Костя долго молчал, впитывая сказанное. Он пытался представить себе легкого и слабого мотылька, который придумывает свои повороты. Костя привык к тому, что повороты запутывают нить движения. От усилия он как будто переставил глаза. Теперь правый прищурился, а левый смотрел широко.

— Легкое напрягает пространство, тяжелое — время, — повторил он полугромко для себя, чтобы лучше запомнить. — Давление на пространство означает, что тело успевает побывать в разных его точках. Так?

— Да. Но массивное тело, выполняя одно-единственное и притом длинное движение, тоже пробегает множество точек, разница в том, что они выстраиваются в линию.

— Ну и что?

— Нет смены направления, поэтому все точки подобны. Скорость не отклоняется в сторону, а пробивает расстояние. Ее пространство лишено объема. Оно одномерно и другим быть не может.

— Значит, напрягая время, мы упрощаем пространство?

— Оно ведь растет, занимая числитель. Как же можно расти, не делаясь проще? Попробуй вникнуть: время получает остроту, нагрузка на него увеличивается. Оно потому и выдерживает ее, что природа самого пространства становится везде одинаковой. Будь она разной, снаряд или пуля спотыкались бы на каждом шагу. Сама по себе масса складывает в себе пространство. Если ее много, то сворачивается в шар — трехмерную точку. В движении она стремится к прямой, в которой нет ничего от формы.

— Мотылек рисует формы?

— Рисует, налегая на пространство. Оно становится, как бы это сказать, замысловатым, вбирая углы и петли. Для того и нужно быть легким. У легкого очень высока угловая скорость, а массы и энергии мало. Вот оно и закладывает свои петли. Чем легче, тем круче, вплоть до углов.
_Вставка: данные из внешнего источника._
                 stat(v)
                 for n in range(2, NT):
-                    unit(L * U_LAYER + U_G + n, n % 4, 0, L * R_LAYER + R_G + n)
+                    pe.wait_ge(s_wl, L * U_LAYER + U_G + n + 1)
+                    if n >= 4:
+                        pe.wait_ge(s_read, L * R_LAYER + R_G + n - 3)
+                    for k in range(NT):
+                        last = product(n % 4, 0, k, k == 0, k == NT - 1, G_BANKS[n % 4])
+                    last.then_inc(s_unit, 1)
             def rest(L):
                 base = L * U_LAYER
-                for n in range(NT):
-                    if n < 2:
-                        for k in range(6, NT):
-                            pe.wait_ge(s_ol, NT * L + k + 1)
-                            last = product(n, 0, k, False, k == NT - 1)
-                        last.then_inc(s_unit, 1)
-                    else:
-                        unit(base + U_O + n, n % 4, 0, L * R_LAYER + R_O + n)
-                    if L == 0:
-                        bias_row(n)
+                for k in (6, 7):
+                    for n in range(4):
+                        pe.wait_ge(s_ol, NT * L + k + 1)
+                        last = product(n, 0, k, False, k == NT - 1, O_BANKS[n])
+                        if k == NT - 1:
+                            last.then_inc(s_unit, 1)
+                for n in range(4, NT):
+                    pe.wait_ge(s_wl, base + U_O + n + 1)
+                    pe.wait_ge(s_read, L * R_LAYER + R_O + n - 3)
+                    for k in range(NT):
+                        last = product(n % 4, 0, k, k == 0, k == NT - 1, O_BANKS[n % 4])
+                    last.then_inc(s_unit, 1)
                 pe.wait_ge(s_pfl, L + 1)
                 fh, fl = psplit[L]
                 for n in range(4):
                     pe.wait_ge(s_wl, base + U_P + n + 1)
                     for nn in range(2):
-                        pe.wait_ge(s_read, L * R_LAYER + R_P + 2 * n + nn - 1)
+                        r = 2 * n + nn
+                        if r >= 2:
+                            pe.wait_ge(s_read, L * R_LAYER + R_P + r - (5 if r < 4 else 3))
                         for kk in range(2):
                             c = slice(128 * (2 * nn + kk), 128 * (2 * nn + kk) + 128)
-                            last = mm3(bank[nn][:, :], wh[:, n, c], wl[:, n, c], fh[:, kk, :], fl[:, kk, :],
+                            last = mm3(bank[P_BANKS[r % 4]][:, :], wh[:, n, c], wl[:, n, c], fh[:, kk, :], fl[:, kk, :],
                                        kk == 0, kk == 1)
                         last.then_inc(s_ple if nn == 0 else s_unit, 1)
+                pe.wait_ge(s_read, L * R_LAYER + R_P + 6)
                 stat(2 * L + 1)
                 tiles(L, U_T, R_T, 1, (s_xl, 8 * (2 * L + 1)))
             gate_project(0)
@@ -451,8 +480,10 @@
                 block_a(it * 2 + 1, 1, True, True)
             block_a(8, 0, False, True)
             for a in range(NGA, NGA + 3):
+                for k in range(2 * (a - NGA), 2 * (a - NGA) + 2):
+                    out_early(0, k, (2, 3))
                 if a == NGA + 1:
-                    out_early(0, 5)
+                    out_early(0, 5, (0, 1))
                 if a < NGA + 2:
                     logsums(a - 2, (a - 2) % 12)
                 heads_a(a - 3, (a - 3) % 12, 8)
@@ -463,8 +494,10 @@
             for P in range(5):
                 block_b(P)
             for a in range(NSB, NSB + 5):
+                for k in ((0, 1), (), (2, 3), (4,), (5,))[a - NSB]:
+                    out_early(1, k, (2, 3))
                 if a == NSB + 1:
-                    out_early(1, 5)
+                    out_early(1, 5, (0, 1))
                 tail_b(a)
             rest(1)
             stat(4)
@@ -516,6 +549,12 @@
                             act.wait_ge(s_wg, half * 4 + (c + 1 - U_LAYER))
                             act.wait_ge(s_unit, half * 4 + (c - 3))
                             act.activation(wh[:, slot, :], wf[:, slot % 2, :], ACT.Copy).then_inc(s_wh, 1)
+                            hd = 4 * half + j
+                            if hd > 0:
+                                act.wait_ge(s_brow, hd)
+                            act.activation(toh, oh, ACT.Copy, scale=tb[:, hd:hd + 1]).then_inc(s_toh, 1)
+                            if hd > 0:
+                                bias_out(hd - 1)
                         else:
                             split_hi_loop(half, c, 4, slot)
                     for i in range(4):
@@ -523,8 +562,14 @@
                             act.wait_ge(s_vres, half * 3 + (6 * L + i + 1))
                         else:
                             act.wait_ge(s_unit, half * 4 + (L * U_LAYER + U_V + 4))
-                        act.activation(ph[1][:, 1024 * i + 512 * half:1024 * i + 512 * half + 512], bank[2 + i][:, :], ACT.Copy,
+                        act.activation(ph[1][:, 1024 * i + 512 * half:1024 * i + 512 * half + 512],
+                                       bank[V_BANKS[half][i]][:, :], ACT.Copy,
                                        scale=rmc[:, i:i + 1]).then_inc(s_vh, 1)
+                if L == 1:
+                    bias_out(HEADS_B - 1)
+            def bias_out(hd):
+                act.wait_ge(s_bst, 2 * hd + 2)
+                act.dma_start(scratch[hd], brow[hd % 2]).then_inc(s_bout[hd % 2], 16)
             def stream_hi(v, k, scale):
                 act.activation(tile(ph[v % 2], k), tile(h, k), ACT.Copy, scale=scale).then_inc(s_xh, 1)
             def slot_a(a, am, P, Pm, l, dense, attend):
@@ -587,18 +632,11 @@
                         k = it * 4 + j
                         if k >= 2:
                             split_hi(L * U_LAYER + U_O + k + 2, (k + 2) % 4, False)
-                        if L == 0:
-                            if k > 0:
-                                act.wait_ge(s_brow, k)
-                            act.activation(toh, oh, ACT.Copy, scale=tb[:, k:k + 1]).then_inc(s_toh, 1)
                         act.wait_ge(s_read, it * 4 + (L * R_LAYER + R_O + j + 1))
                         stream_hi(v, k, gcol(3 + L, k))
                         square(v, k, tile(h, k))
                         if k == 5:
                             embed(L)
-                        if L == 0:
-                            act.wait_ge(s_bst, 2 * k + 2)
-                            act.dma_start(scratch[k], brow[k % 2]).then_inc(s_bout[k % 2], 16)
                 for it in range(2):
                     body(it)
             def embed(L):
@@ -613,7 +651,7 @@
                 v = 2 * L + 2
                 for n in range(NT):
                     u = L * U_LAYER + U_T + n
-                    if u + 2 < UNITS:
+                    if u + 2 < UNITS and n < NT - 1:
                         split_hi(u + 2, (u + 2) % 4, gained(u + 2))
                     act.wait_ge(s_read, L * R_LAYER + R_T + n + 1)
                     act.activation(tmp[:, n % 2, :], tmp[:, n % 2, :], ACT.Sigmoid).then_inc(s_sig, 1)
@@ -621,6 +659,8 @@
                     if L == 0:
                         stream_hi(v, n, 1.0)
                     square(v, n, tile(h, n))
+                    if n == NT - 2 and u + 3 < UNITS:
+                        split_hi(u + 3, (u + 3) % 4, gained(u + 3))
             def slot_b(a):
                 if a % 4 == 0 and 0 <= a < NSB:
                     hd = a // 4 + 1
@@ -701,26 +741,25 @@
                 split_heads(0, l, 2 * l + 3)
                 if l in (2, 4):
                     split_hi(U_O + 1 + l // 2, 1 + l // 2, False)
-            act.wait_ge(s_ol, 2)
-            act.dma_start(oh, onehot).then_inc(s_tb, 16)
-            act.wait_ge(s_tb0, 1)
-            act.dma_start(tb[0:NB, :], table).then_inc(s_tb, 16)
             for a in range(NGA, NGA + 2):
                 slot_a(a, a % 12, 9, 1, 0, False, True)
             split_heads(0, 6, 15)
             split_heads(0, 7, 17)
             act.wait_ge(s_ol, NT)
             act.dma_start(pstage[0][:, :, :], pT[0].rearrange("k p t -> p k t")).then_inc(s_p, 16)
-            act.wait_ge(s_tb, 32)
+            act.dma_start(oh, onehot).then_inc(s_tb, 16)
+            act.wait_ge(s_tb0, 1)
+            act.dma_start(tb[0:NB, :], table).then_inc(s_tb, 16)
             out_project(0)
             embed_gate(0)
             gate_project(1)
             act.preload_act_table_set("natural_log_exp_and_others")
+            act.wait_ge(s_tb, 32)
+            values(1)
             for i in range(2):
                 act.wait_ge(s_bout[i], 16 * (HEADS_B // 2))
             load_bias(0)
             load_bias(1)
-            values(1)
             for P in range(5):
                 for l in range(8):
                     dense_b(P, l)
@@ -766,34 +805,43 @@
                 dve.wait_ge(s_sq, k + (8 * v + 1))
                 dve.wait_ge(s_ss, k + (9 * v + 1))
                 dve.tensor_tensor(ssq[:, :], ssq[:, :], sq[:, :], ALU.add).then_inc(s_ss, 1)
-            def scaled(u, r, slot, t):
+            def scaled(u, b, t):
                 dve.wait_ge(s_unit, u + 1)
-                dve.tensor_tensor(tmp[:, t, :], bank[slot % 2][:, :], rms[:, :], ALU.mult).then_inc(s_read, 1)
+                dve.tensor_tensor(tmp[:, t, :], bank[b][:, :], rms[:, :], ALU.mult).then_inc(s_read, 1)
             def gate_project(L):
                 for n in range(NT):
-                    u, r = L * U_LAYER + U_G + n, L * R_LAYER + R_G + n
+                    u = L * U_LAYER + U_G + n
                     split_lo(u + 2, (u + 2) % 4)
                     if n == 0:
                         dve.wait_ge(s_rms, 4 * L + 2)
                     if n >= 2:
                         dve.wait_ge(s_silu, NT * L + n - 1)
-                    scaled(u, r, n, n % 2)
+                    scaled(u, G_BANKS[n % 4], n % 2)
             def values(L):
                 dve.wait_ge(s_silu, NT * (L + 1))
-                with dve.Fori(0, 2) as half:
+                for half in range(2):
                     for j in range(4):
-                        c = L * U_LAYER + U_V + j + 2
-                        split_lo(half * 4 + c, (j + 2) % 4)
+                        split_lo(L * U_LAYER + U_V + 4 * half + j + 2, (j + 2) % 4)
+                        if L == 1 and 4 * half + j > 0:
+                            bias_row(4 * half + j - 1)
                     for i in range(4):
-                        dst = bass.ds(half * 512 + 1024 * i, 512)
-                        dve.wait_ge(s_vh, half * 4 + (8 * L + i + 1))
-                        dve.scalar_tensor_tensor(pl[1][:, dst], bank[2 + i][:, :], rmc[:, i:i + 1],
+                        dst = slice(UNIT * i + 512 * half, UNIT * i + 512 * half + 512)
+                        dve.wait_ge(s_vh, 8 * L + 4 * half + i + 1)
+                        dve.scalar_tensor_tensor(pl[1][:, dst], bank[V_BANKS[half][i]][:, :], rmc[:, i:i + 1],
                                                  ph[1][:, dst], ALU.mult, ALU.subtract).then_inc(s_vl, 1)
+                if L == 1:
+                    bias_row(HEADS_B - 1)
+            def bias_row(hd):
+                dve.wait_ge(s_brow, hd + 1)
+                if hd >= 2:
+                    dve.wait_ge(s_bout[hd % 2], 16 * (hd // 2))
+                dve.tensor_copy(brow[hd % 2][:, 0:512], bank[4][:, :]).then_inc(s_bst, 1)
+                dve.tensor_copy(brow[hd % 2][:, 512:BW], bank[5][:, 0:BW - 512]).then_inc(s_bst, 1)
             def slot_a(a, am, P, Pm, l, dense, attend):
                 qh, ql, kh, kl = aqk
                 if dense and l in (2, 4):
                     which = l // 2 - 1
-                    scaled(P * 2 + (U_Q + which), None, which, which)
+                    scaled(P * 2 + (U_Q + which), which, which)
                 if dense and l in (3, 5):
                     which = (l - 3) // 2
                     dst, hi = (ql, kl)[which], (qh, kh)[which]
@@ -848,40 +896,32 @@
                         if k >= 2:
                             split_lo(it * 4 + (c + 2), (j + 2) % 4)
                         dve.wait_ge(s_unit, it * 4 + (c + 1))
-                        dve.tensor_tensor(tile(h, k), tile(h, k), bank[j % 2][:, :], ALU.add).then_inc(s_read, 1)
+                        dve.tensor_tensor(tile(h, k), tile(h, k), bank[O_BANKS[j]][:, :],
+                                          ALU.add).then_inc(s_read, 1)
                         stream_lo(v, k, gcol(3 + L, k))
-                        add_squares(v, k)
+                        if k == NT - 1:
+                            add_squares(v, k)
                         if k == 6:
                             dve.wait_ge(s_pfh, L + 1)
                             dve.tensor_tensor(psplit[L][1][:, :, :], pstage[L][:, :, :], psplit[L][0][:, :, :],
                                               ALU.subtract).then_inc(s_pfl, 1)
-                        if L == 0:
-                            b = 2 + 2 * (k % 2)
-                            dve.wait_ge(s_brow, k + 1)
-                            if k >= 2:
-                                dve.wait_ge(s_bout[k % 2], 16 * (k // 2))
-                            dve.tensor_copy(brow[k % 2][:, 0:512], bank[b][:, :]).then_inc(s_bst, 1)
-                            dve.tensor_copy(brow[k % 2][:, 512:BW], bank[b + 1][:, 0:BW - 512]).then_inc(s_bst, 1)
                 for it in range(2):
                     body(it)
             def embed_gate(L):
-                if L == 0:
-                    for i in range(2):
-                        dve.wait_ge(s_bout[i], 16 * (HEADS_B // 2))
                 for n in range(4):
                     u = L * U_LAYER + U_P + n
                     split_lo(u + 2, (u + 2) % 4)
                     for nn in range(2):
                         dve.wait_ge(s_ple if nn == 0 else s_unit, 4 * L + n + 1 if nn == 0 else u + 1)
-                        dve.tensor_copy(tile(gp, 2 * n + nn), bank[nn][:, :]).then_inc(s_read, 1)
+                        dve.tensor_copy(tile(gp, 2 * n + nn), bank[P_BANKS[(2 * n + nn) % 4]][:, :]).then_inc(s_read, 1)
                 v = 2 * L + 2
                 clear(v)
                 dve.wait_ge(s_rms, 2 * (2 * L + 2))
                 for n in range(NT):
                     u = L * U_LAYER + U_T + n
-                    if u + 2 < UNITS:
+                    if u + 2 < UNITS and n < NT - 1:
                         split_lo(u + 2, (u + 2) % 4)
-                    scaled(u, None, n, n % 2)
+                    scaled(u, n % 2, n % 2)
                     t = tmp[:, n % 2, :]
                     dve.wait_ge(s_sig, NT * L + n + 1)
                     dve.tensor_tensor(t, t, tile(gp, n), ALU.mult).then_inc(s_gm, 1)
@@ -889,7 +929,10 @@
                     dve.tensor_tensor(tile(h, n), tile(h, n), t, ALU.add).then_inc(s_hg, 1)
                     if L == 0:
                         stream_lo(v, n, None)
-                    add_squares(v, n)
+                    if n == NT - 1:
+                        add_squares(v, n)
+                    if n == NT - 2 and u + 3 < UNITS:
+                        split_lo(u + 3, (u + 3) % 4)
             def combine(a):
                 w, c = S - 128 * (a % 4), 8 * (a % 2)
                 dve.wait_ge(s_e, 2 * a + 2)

— Но в таком случае что происходит со временем мотылька, тоже упрощается?

— Наоборот. Его все больше рядом со своим пространством, которого все меньше.

— Что это значит? — осторожно спросил Костя. — С пространством в общем понятно. Оно наглядно, его легко представить. Но может ли время быть простым или сложным? Это же не вещь.

— Я и не говорю о качестве, только о больше и меньше. Хотя мы ведь говорим: суровое время. Суровое или тяжелое, вот как сейчас. Бывает радостное, праздничное, светлое, впрочем, это лирика.

— А тебе что надо? — вырвалось у Кости.

— Мне? — Максим хмыкнул. — Мне — физика.

Он вдруг вспомнил, что думал об этом раньше, но вскользь, всегда что-то отвлекало. Вопрос о времени был трудным. Он ни от кого не слышал о простоте времени, хотя его и научились связывать с пространством. Говорили, например, об их совместной кривизне. Он пытался представить себе, как искривляется время, но у него ничего не получалось. Все-таки он правильно сделал, заговорив с Костей. Люди должны быть попеременно и отдельными, и вместе. Если только наедине с собой, то, ошибаясь, могут далеко зайти. Но и постоянно бывая вместе, ничего путного не придумают. Это все равно что плавать в мелком пруду, разбрызгивая воду до самого дна.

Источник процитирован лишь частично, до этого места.